May 28, 2013

On Causality: Why is there Something Rather than Nothing?

[Updated 5/30/13]
On, I read a number of papers recently posted by an undergraduate student who is attempting to scientifically disprove God’s existence.  Like others who have failed in this effort, he simply cannot answer the famous question posed by Jean-Paul Sartre, “Why is there something rather than nothing?”  Science does well when answering the question, “How?”  but it does not do so well with “Why?” in connection to such questions, because "Why?" presupposes intentionality, which requires mind, which assumes Person.  As common among physicalists, his answer is presumably something like, “If all things need a Creator in order to exist, then God must need a Creator in order to exist.”

It is remarkable to me that those who respond like this fail by missing the crucial issue:

1.)   Whatever lies back of all things is God and is what/who has created the law of causality as a constituent part of the Cosmos, therefore necessarily cannot be limited by such laws.

2.)   In our physical world—in the Cosmos, all things need a cause in order to exist. This is granted.  However, it is the biblical perspective that not all things need a Creator—only that which is created needs a Creator, i.e. only derivative reality needs a Creator.  God, by definition, is not physical, neither is He in this Cosmos, though He is not absent from it.  He is upstream of the Cosmos.  God is Ultimate, all else including the Cosmos, is derivative.  He is transcendent and is unique in this regard.  It is not simply that this is the best answer, it is the only answer.

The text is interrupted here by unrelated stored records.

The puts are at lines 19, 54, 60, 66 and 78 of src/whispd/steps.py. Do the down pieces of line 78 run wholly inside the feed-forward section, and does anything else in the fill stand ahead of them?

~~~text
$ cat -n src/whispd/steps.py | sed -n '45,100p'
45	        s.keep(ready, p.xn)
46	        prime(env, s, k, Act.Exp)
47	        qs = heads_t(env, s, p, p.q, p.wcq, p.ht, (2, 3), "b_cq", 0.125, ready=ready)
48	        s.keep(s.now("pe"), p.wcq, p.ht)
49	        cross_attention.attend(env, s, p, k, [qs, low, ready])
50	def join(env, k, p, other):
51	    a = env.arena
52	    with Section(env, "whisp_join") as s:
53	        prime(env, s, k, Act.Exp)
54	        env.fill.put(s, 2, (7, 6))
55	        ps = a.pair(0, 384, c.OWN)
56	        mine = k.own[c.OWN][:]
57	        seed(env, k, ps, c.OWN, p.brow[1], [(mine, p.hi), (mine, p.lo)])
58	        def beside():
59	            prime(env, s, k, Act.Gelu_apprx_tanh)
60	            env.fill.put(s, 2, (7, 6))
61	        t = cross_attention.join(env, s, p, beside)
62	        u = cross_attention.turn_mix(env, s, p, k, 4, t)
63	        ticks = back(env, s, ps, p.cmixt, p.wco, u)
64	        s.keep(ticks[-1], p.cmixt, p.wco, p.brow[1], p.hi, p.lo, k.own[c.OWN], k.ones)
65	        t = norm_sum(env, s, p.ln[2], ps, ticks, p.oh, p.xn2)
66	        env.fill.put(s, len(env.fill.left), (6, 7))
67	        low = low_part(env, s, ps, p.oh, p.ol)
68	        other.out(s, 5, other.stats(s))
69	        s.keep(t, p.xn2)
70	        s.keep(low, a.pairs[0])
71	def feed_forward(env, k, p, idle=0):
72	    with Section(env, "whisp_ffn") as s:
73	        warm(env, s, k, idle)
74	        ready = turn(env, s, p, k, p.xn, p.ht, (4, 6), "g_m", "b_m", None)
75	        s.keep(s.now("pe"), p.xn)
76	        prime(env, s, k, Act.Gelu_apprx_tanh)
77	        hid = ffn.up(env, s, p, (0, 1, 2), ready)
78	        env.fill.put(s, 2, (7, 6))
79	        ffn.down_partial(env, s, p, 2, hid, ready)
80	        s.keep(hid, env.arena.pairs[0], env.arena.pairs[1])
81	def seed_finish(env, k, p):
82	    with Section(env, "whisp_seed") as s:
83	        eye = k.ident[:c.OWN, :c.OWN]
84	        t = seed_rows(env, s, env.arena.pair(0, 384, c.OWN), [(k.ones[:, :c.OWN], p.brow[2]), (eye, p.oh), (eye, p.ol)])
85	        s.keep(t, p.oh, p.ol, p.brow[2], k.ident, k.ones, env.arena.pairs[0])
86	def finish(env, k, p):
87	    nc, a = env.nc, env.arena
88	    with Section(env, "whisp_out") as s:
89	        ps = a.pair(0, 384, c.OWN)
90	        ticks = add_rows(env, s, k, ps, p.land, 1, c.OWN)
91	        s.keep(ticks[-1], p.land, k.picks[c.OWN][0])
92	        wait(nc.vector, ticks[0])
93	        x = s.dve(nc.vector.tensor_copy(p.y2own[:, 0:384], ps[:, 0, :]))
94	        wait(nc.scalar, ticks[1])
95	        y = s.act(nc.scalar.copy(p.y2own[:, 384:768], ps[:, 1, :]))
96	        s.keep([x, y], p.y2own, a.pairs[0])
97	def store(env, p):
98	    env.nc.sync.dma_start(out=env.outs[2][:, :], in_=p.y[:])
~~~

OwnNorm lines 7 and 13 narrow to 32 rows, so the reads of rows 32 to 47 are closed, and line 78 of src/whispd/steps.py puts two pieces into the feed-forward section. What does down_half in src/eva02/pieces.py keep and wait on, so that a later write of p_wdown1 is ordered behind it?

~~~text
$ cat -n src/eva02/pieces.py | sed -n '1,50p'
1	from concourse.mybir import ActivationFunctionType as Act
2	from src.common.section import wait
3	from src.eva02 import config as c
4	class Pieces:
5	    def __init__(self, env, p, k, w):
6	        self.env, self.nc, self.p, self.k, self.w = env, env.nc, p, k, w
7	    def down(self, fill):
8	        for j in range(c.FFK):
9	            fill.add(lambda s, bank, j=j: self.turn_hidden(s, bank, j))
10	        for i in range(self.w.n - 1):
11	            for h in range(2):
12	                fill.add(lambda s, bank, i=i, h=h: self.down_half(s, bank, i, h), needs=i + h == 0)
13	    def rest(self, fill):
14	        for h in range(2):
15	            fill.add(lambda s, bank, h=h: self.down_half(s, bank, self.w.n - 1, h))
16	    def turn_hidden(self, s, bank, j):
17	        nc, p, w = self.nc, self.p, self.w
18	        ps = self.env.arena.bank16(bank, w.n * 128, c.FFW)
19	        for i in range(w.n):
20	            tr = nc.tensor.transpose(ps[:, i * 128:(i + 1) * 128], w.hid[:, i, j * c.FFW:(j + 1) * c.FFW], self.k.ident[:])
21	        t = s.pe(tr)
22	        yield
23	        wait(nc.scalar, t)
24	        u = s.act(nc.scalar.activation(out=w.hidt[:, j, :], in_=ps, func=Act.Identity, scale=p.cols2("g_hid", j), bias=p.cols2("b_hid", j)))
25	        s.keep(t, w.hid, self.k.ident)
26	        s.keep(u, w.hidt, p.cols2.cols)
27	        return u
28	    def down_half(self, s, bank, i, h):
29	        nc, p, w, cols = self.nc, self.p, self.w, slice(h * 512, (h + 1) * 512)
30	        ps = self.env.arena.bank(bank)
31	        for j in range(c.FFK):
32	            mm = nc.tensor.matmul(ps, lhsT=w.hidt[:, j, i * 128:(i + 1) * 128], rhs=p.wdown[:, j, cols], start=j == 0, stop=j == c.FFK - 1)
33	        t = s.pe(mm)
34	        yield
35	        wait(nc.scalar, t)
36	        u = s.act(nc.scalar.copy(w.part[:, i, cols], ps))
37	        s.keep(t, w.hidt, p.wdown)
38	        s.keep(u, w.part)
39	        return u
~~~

This man* makes a serious attempt to answer the question as a skeptic, esteemed professor, thinker, and writer on the subject.  There is only one problem with his logic--he is explaining why there is something rather than nothing within the Cosmos, based on the assumption that the Cosmos and its laws are eternal.  The Cosmos, though, is not a nothing, but a something!  Again, this means he has answered, "Why is there something rather than nothing in the Cosmos?"  He has still not answered, "Why is there something, rather than nothing, nothing," i.e. really nothing.  

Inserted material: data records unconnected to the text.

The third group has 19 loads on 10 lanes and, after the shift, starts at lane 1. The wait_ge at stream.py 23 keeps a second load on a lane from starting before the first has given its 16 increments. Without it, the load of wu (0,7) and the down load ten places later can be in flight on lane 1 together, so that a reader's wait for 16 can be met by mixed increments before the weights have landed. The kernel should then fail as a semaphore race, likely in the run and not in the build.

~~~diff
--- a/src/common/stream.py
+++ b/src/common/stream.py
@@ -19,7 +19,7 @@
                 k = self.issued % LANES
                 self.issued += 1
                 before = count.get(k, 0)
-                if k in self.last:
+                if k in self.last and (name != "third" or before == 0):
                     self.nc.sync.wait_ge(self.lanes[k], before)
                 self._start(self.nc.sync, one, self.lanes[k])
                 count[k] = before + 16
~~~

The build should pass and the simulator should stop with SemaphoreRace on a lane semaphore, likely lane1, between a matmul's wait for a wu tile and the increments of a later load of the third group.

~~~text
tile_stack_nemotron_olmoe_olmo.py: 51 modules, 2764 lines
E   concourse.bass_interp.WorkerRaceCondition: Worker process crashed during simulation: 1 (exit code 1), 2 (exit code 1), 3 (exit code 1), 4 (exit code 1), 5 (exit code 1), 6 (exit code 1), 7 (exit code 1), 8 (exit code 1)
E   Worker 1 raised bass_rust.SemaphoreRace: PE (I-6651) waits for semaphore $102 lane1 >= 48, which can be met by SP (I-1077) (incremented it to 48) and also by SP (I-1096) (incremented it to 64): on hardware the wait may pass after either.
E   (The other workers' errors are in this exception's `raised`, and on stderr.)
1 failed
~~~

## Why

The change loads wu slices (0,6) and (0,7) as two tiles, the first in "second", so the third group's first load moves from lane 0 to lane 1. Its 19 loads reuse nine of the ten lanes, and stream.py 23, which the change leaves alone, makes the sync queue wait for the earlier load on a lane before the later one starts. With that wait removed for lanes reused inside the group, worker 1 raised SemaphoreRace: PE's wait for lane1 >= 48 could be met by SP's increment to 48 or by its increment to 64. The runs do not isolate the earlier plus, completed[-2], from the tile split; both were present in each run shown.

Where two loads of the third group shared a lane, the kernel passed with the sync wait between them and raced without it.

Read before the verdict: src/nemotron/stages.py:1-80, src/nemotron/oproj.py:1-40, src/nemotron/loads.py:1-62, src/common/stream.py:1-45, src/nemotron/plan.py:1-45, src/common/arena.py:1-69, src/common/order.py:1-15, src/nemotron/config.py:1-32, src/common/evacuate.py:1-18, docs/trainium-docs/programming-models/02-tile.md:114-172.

In responding to Sartre and others, he must account for the existence of the Cosmos, or he has not answered the question at all.  Do you see the difference?  To illustrate this idea, draw a circle on a white piece of paper.  Look inside the circle.  That's what physicalists mean by nothing.  Now, erase the circle.  That's what theists mean by nothing, and while you're at it, go ahead and throw away the paper.  This also helps to illustrate why Stenger and others gives as their conclusion this answer: "Why is there something rather than nothing?  Because 'nothing' is unstable."   However, this is wrong, because "nothing" cannot be unstable, because "nothing" is no-thing!  This all comes down to one's ultimate philosophical pre-commitments.  The physicalist presupposes the ultimate priority and originality of the Cosmos and thus cannot give an account for causality.  He has no answer for this ultimate question.  The theist assumes the ultimate priority and originality of God who is the source of causality and cannot be subordinate to that which He creates.  Again, this is not the best answer, it is the only answer.

Many have noticed the significance of the Bible's first verse for this discussion.  Here is the Hebrew text followed by a translation beneath:
  בְּרֵאשִׁ֖ית בָּרָ֣א אֱלֹהִ֑ים אֵ֥ת הַשָּׁמַ֖יִם וְאֵ֥ת הָאָֽרֶץ׃  
   (the earth) (and)   (the heavens)       (God)  (created)  (In the beginning) 

Remarkably, here we have the traditional 5 Categories of Science: In the beginning (time); God (force) created (action); heavens (space); earth (matter), based on God as the metaphysical precondition.  Here, "the heaven's and the earth" constitute a familiar word pair. Here's a couple of things to note:

1.) Together, the word pair represents the totality of all creation.  In the Ancient Near East, cosmology was typically formulated as either "heavens and earth," or "heavens, earth, sea."  This is a classic way to express the totality of the Cosmos (some describe this as a merismatic word pair, i.e. one that covers everything from A-Z). 

2.) Note that the point at which creation occurred marks the ultimate reference point for spatio-temporal reality, i.e. the spacetime Universe.  This shows th
subordination of all things to Him as well as His aseity, or self-existence.

In this simple passage, we have formulated for us a view of cosmology, a view that is not only true to Scripture, but is true to what really is there.  This passage provides us with the philosophical, scientific, and biblical answer to the question, “Why is there something rather than nothing?”  As much as he may try, modern man cannot answer this question apart from God.  The theist answers with something like, "Because God who IS, delighted to make something."

* Victor J. Stenger is emeritus professor of physics and astronomy at the University of Hawaii and Visiting Fellow in Philosophy at the University of Colorado.